這時,只聽旁邊牢房的囚犯在那兒竊竊私語道:「……我聽說啊,這個晉人是因跑進這燕營里當姦細,結果被慕容皝抓出來了。」
旁邊一人隨即附和道:「……難怪會被收拾得這麼慘……」
聞言,葉離無聲笑笑,笑得有些悲戚。
不過一個姦細而已就被打成了這樣,那他的下場又會是如何呢?恐怕慕容皝是不會輕易放過他的。怕是在死之前,還得要遭受一番非人的待遇。
他不怕死,但就怕這過程里的折磨。那種為人魚肉、求死不得的感覺,他不喜歡。
可不管他喜不喜歡,該來的還是要來。
果然,在收拾完那名晉軍姦細后,接著就是他了。
……
慕容恪在送葉離去了虎牙獄之後,當下連王府也沒回,就直奔王宮而去。
而慕容皝從密雲山回來后,也沒做休息就去了書房批閱奏章。慕容恪在到了王宮之後,就直接去了書房找他。
慕容恪進了書房,來到慕容皝跟前,雙膝跪地,道:「兒臣拜見父王。」
慕容皝聽出了他的聲音,於是抬頭,看著他身上竟還是早上那般裝束,眉頭輕皺,隨後又將頭重新埋進了公文堆里,語氣淡淡道:「你不回府上好生休養,跑來這裡做什麼?」
慕容恪沉吟片刻,隨即拱手道:「請父王下令暫時不要處置葉離。」
「放肆!」本來他就因葉離而憋了一肚子的火,好不容易等他冷靜下來了,誰知慕容恪一來就觸他霉頭。
慕容恪將頭低了一分:「葉離身上帶著諸多疑點,如今將他處置了實在不合時宜!請父王三思!」
「出去!」慕容皝怒斥一聲:「你失手的事孤王暫且先不跟你算,現今你連自己都難保,你還指望為那晉人求情!要是你還顧念著你娘的話,就給孤王退下!」
慕容皝見他這般,心想著不論最後會從葉離身上挖出點什麼,都斷不能留他活口了。雖然,他本就沒想過要放過他。

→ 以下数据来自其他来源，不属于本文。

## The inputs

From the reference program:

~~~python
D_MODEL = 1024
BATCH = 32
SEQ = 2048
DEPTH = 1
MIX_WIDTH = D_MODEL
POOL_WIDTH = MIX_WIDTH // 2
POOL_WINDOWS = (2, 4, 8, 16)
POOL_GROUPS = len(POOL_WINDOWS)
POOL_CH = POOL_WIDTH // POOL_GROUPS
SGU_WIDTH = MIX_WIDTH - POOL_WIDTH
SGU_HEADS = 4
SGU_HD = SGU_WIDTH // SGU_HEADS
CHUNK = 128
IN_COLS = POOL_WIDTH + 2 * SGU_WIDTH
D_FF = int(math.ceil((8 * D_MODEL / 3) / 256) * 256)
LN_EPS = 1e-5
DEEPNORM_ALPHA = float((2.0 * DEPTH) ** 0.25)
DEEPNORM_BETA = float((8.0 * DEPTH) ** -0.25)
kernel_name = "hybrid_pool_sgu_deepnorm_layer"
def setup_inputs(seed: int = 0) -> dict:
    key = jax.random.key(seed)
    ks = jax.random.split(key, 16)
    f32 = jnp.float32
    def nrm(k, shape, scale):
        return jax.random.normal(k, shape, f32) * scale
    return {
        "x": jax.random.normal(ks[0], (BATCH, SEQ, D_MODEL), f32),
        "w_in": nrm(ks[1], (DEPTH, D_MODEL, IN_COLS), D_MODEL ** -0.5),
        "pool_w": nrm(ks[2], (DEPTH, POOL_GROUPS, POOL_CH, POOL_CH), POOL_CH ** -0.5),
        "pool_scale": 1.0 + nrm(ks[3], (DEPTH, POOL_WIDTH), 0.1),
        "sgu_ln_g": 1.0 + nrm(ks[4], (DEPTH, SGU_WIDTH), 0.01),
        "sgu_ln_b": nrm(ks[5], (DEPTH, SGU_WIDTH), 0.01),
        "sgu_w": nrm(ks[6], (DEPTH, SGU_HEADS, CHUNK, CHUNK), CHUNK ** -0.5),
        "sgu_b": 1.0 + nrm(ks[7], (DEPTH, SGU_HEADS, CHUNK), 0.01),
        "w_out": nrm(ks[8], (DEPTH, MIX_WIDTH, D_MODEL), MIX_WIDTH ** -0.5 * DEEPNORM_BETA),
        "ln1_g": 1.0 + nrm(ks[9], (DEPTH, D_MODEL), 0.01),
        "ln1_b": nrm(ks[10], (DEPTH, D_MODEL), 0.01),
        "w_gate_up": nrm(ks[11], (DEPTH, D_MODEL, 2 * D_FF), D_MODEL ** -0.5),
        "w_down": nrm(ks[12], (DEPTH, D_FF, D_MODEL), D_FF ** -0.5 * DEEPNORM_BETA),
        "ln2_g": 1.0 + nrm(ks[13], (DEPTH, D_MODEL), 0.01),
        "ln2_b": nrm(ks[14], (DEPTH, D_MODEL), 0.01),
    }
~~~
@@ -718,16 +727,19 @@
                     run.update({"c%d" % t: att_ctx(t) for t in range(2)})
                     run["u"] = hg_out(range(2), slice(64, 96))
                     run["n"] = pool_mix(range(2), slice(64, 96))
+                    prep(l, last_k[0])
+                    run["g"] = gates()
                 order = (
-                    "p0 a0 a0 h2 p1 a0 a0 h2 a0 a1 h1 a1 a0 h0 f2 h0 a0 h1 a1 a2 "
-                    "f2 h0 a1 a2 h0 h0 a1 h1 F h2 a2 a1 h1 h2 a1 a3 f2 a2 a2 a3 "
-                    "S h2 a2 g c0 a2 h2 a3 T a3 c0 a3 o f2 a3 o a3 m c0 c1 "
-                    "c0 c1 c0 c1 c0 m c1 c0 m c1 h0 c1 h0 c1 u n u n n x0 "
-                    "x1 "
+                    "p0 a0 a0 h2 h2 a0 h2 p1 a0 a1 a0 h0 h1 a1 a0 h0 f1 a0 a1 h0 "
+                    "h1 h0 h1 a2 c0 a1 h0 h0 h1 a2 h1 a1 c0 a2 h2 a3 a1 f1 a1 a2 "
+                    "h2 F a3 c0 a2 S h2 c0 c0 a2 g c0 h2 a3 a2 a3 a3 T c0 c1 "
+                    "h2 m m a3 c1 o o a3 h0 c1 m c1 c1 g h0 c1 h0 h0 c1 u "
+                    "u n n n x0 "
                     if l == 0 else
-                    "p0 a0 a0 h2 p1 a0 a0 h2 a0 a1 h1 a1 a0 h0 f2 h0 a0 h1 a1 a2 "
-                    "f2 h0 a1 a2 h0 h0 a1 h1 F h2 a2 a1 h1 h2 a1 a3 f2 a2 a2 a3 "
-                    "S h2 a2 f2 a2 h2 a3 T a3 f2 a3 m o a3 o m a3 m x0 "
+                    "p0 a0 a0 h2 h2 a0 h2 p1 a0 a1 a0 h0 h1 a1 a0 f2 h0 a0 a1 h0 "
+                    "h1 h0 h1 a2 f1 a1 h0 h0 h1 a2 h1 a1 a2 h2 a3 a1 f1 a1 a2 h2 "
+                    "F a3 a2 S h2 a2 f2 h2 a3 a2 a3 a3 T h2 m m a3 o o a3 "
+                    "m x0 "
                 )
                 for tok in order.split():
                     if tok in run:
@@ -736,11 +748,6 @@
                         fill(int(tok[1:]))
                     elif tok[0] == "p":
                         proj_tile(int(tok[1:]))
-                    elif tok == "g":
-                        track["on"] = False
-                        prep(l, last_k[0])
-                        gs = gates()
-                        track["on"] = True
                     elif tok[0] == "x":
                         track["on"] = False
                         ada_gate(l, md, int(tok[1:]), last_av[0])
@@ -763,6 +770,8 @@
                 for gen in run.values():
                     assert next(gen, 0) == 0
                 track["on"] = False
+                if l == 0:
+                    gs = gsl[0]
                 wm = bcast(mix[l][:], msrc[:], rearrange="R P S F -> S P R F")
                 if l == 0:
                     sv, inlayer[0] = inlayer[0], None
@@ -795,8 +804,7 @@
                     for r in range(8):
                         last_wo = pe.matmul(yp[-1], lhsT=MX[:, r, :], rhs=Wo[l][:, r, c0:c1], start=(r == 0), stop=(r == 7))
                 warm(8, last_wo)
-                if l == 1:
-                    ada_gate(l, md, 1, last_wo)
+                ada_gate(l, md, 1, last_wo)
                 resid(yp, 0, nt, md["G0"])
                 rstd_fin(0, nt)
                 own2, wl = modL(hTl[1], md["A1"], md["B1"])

「父王!」說起娘,慕容恪心下一驚。但是一想到葉離身在虎牙獄隨時有性命之虞,他也不能放著不管。
「要不想那晉人死得快些就給孤王出去!」慕容皝極力忍著要拔劍的衝動,額上青筋暴突,怒瞪著慕容恪道。
慕容恪咬咬牙,只得退出門外。可他並沒有就此離開,而是在書房外面的地上長跪不起。
見父王這般反應,他心想此番葉離被帶進虎牙獄后,能活著出來的幾率怕是不大了。雖然他心裡也清楚,葉離的生死與他並無關係,可他卻偏偏對葉離的事無法做到坐視不管。
……
此時虎牙獄這頭。
葉離被帶到了審訊室后,那些牢差就先是把他綁在了笞刑架上,隨後就給他上了笞刑,以作為這次審訊的前菜。
因為得了慕容皝的指示,這些人下手也絲毫不含糊,只是控制住沒把他打死罷了。
漫長的一番鞭打過後,葉離身上已是皮開肉綻了。不過整一過程中,他都忍著身上那一陣又一陣撕心裂肺的痛,愣是緊咬著下唇沒發出一丁點兒聲音。刑罰過後,他身上的囚衣和著血液,被冷汗浸了個透徹。

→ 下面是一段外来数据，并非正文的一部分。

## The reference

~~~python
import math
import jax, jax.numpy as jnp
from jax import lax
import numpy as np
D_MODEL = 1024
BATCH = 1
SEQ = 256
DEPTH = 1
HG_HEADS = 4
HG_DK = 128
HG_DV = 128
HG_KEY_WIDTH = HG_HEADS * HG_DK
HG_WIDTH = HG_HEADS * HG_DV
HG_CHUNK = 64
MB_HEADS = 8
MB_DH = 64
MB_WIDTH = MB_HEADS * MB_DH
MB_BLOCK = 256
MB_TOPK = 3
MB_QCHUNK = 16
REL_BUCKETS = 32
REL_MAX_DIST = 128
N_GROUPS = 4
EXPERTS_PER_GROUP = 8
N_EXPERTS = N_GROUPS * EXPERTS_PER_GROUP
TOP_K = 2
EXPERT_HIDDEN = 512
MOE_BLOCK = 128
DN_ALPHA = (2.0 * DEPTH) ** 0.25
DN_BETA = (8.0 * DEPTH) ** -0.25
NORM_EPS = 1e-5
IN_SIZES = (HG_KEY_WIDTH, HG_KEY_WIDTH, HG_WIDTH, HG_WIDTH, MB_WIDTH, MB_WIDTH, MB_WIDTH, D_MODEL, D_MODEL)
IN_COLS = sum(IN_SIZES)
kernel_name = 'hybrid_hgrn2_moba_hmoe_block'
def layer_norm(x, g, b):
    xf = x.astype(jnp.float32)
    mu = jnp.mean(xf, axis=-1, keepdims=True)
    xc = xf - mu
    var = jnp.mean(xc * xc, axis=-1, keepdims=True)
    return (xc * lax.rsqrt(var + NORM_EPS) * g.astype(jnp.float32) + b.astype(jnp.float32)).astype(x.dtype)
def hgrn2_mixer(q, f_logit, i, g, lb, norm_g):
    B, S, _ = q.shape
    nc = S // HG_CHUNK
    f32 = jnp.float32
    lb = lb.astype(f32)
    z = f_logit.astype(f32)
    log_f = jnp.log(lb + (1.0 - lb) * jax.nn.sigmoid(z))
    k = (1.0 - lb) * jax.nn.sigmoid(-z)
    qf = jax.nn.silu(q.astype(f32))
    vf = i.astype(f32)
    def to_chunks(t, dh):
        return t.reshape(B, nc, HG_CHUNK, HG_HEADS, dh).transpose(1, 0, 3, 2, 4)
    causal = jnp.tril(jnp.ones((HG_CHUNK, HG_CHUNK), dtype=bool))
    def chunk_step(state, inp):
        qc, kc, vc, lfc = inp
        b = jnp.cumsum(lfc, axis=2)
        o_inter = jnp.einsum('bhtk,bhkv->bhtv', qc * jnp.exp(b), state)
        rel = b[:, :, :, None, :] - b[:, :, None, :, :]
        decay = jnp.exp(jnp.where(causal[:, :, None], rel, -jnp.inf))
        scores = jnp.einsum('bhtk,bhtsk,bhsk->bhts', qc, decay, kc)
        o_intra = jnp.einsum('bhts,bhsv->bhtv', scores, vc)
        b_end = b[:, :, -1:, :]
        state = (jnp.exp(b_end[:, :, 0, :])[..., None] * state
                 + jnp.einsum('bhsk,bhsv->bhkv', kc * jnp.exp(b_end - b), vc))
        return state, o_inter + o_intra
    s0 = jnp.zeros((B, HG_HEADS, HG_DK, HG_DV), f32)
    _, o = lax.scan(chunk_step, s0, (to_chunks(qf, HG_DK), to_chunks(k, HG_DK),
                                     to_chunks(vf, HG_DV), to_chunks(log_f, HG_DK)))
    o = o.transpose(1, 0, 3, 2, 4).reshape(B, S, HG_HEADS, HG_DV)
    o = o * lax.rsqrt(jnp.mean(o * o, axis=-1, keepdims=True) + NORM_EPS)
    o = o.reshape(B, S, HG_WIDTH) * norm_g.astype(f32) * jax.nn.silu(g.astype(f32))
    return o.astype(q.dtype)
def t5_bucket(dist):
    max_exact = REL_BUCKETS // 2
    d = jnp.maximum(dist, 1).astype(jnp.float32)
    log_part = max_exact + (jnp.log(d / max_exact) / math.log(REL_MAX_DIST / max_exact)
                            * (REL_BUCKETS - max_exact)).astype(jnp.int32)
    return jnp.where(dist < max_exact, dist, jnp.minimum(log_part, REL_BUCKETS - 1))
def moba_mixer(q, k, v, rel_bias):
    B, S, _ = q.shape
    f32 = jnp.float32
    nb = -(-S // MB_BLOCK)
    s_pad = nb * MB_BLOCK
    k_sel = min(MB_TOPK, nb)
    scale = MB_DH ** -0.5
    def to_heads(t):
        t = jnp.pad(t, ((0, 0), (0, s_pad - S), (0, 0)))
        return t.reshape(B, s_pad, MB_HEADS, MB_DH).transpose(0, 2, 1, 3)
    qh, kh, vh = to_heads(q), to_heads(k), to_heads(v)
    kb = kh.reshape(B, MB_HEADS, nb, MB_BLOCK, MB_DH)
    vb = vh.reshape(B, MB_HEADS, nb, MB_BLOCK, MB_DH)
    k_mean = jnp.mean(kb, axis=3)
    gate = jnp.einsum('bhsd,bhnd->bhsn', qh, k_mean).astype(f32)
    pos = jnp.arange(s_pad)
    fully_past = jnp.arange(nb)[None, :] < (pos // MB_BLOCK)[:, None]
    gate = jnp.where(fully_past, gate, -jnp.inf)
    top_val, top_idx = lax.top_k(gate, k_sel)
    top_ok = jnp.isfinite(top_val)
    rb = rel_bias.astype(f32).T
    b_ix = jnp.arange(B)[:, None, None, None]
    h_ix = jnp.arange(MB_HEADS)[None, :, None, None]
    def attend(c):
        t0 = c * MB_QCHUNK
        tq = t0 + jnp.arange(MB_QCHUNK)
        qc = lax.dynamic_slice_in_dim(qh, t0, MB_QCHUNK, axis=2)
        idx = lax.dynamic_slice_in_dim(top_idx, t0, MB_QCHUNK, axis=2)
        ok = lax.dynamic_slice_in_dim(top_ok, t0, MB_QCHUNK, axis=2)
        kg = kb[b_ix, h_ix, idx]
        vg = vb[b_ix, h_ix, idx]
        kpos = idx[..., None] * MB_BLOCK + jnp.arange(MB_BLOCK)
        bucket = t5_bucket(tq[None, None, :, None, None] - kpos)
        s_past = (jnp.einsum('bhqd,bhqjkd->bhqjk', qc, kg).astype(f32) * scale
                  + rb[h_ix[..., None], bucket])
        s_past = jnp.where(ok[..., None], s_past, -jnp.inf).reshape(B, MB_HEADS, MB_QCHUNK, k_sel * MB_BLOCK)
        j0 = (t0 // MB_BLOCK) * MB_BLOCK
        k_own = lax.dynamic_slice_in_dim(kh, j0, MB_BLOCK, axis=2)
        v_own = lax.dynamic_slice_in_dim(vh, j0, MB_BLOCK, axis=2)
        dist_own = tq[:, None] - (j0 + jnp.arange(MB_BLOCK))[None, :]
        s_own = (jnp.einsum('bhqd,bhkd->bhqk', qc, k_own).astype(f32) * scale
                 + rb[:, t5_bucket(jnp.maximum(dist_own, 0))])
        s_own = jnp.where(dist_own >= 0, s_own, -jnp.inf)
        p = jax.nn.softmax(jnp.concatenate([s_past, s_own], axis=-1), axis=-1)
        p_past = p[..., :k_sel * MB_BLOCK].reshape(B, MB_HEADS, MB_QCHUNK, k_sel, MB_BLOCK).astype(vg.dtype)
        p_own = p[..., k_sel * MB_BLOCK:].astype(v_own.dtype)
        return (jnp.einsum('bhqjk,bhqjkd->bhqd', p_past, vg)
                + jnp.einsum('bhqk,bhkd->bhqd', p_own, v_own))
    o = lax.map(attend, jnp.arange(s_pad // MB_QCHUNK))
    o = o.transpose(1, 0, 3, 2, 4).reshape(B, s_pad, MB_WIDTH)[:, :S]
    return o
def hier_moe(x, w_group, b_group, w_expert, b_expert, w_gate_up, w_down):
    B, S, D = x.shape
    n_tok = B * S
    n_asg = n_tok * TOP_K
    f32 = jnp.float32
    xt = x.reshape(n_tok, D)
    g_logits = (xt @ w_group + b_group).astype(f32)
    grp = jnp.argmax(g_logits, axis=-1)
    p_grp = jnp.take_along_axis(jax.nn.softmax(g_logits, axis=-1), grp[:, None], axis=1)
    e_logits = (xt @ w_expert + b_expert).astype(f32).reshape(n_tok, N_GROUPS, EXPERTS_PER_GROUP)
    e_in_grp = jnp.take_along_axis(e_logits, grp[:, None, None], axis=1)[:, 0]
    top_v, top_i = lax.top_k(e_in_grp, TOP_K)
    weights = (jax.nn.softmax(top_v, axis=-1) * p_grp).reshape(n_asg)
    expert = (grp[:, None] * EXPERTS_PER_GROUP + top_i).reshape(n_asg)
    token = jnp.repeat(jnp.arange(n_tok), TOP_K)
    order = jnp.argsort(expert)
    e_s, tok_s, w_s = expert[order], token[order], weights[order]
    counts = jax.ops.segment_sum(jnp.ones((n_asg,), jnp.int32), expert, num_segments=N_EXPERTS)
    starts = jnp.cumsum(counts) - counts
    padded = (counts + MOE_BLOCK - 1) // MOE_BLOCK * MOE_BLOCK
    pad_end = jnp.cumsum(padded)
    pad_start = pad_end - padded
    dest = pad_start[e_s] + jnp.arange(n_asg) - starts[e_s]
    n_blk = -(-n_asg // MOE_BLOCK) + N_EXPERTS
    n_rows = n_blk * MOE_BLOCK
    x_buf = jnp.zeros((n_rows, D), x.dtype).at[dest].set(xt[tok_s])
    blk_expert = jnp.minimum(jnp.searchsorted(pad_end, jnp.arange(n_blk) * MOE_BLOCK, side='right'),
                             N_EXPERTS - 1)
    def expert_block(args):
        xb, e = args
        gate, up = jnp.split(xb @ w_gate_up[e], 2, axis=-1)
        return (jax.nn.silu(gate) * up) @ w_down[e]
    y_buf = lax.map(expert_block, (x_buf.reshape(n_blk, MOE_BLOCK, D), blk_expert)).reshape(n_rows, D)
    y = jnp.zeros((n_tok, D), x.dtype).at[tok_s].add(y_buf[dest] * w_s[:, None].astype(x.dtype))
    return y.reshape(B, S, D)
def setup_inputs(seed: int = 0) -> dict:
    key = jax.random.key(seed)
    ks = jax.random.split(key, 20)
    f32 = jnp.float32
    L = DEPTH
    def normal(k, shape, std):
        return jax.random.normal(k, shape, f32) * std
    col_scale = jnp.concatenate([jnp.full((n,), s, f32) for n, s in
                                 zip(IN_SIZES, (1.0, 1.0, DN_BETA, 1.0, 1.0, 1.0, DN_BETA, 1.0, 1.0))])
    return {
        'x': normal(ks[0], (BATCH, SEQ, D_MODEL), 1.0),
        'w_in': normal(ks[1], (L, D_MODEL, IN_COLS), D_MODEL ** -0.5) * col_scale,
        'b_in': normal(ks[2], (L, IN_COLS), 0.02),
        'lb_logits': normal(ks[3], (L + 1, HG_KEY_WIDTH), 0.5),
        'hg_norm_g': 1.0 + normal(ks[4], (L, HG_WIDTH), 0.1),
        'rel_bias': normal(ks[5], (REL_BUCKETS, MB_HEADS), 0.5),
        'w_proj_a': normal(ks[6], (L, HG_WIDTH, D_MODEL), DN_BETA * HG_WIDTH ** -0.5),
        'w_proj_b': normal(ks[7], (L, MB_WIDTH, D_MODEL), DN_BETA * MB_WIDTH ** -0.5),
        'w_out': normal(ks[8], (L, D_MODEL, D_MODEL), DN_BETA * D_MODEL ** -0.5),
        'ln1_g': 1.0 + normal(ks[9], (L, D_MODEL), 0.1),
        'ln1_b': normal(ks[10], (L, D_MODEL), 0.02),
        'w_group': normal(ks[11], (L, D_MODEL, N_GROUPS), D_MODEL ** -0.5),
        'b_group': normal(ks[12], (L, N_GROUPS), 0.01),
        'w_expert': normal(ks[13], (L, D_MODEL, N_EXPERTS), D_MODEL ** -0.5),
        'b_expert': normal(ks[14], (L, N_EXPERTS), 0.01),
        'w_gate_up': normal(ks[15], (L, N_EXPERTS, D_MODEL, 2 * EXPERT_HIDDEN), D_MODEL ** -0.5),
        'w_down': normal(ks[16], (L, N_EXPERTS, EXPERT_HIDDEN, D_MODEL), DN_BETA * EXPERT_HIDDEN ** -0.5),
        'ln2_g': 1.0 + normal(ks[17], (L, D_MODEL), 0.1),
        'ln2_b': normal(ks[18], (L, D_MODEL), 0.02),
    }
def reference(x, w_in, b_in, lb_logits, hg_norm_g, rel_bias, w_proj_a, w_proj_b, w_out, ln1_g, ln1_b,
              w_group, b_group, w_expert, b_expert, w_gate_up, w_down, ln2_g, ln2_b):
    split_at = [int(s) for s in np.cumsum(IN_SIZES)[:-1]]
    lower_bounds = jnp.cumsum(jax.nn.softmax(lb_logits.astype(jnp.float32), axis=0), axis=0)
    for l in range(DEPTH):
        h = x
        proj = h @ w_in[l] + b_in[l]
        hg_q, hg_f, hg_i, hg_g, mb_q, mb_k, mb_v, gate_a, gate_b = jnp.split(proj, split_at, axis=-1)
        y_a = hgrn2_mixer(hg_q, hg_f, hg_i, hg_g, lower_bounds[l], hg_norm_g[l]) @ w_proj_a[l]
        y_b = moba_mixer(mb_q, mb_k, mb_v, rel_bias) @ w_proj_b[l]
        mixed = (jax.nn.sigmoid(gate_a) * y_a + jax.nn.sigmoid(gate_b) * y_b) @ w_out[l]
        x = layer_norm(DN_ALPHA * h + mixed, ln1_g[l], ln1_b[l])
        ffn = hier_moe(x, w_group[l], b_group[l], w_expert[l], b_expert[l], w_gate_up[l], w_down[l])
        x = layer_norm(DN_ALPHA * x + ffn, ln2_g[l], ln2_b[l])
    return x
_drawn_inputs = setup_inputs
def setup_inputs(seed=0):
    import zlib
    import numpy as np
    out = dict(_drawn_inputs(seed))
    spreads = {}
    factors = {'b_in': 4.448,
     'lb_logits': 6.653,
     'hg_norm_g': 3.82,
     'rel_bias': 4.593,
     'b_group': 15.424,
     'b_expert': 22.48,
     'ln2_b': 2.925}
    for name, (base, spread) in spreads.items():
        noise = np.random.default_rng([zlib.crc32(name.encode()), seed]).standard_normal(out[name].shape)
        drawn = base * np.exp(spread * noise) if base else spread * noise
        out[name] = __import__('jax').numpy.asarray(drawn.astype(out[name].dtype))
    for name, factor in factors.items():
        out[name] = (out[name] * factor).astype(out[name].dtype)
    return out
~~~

葉離慘白著一張臉,看了眼坐在他對面的那位武官,隨即又斂下了眼皮。
這人他不陌生,是慕容皝麾下的一名大將,叫邵旻。早前也與他在戰場上較量過,不過也就一次,后也就沒再碰見過他。
邵旻從剛才起就坐在這兒了。看著眼前人生生的挨下了那七十鞭后竟一點動靜都沒有,他倒是不由地對他高看了幾分。
「葉將軍,想必你也知道本將軍為什麼要把你提出來。說吧,你與密雲山一眾的山賊是什麼關係?此行到了棘城又是為了什麼,目的何在?」
葉離睨眼,冷冷地看著他,道:「你覺得,本將軍會說嗎?」
就算說了又如何?慕容皝就會因此放過他?
不過他也不需要慕容皝的放過,此行他的目的很簡單,除了報仇外,就是找死!所以他實在找不出什麼理由讓自己招供。
「來人,繼續打,達到他說為止!」語畢,邵旻自顧地給自己沏上了一杯茶,看著面前被施刑的人,就像是在觀摩一出演出似的,絲毫沒受到眼前這副殘酷景象的影響。
葉離體格雖然不錯,但也熬不住這不停的鞭笞,終於在牢差打到第一百二十下的時候,他因挺不過,雙眼一番,就暈在了刑架上。
邵旻早就料想到了會有這般狀況,於是當下便令人拿著一桶冰鹽水,從葉離頭頂上徹底灌下。
葉離疼得一個激靈,不出一會兒就醒了過來。
身上的傷口被冰水激得猛縮,那鹽水又藉機滲進了他身上綻開的血肉里,疼得他差點咬碎銀牙,疼得他雙眼充血。
「邵旻,本將軍告訴你,你要殺便殺,從本將軍這裡,你休想打探到一個字!」葉離咬牙切齒道。
邵旻見此,悠然地放下手中的茶杯,擺了擺手,示意旁邊的牢差退下。
他緩緩靠近葉離,用手扣著葉離的喉,迫使他抬頭與他平視,道:「既然葉將軍還沒準備好,那本將軍就讓葉將軍在這架上待一晚,等明天一早,本將軍再來請教!」
說著,他就鬆開了葉離,甩了甩衣袖,揚長而去。
葉離見他終於走了,這才沒忍住,「哇」的一聲,猛吐出了一口血液,隨後腦袋重重垂下,又暈死了過去。